David Yusupov
04/29/22
HIS 3410
Professor Griffin
Blog Assignment #4
Among the presidents in American history, none is more polarizing than Franklin D. Roosevelt. Supporters credit him with ending the Great Depression and ending World War II, while critics maintain that he had created a big government bureaucracy and was a quasi-dictator. Either way, nobody can deny that he was influential. One of the ways that supporters of FDR say he combatted the depression and brought an era of prosperity for the country was through the New Deal. This is precisely what the historian Eric Rauchway argues in the fourth chapter of his book on the Great Depression and the New Deal. Essentially Rauchway’s main point was that Roosevelt was an innovator not afraid to use government power when necessary to go where no other President had gone before, to do what was necessary to alleviate the sufferings of the common man, and to save capitalism.

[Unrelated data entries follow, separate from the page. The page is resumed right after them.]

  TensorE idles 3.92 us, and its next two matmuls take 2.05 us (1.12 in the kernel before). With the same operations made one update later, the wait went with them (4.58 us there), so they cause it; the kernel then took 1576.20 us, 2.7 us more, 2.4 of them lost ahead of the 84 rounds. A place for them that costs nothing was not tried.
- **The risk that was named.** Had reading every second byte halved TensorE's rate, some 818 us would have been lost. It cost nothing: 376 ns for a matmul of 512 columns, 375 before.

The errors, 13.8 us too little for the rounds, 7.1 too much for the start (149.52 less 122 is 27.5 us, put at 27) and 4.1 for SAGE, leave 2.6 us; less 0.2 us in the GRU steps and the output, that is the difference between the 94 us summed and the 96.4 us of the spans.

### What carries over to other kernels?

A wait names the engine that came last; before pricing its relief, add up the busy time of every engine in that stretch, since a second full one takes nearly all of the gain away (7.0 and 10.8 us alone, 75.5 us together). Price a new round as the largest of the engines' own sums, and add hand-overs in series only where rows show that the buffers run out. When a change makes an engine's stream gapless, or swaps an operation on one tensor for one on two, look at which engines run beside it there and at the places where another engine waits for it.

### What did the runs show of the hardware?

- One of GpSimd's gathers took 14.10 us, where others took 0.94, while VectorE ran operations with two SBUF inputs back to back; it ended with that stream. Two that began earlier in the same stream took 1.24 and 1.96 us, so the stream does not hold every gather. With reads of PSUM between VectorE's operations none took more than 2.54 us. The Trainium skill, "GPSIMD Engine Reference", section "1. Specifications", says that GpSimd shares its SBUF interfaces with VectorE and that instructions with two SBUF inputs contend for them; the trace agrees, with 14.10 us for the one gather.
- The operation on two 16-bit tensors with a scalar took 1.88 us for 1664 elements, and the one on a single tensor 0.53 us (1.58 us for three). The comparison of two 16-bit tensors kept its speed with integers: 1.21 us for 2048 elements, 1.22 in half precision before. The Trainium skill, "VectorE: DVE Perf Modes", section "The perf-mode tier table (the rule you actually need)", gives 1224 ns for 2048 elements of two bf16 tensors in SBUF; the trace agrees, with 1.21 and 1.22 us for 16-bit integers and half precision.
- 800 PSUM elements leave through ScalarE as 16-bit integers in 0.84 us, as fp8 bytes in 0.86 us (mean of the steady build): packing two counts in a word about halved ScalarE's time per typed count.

Among the arguments that Rauchway uses to support his point that FDR was innovating is when he says “The Roosevelt agenda grew by experiment: the parts that worked, stuck, no matter their origin. Indeed, the program got its name by just that process: Roosevelt used the phrase “new deal” when accepting the Democratic nomination for president, and the press liked it. The “New Deal” said that Roosevelt offered a fresh start, but it promised nothing specific: it worked, so it stuck.” Essentially, Rauchway is portraying FDR as a man who was totally dedicated to fixing the crisis. He did not care about whether something was untried or untested, as long as it works. This is further confirmed when Rauchway writes: “As Isaiah Berlin afterward noted, Roosevelt’s “great social experiment was conducted with an isolationist disregard of the outside world.” So basically he is saying that Roosevelt was unbothered by what critics had to say. He stuck to his agenda.
To support his thesis about Roosevelt appealing to the common man, Rauchway says that :”Ever since the 1890s, when the Democratic Party first began to shift from its historic support for limited government, and when, under the leadership of William Jennings Bryan, it began to stand for the ordinary man against the great manufacturing corporations, the Democrats also had a soft spot for soft money. Bryan stood for the farmer and the worker against the gold standard, adherence to which was driving down the price of agricultural commodities. Instead, Bryan argued, the country should coin silver, inflating—or, properly, reflating—the currency and relieving the downward pressure on prices. Forty years on, the situation looked similar. Roosevelt not only depended on the farm vote, but like Bryan and many if not most Americans, he thought fondly of the nation’s long-vanishing family farms, and he hoped to provide them the same relief that Bryan had proposed: more money in circulation, higher dollar prices for their produce, and an easier time repaying their debts. As he said in January 1933, “If the fall in the price of commodities cannot be checked, we may be forced to an inflation of our currency. This may take the form of using silver as a base, or decreasing the amount of gold in the dollar. I have not decided how this inflation can be best and most safely accomplished.” Essentially Roosevelt was trying to emulate earlier progressive figures like WJB in support of helping the farmers.
This is a thoughtful and balanced post, but almost the entire third paragraph consists of a quote from the reading. Quotations should be kept pithy and to the point, especially in a short blog post… That said, I think you’re right to point out that there were important precursors to the New Deal within the Democratic Party, and your depiction of FDR as a non-ideological figure who was willing to experiment in the face of a national crisis rings true… I’m unclear, however, what your overall take on the reading, or the New Deal, is.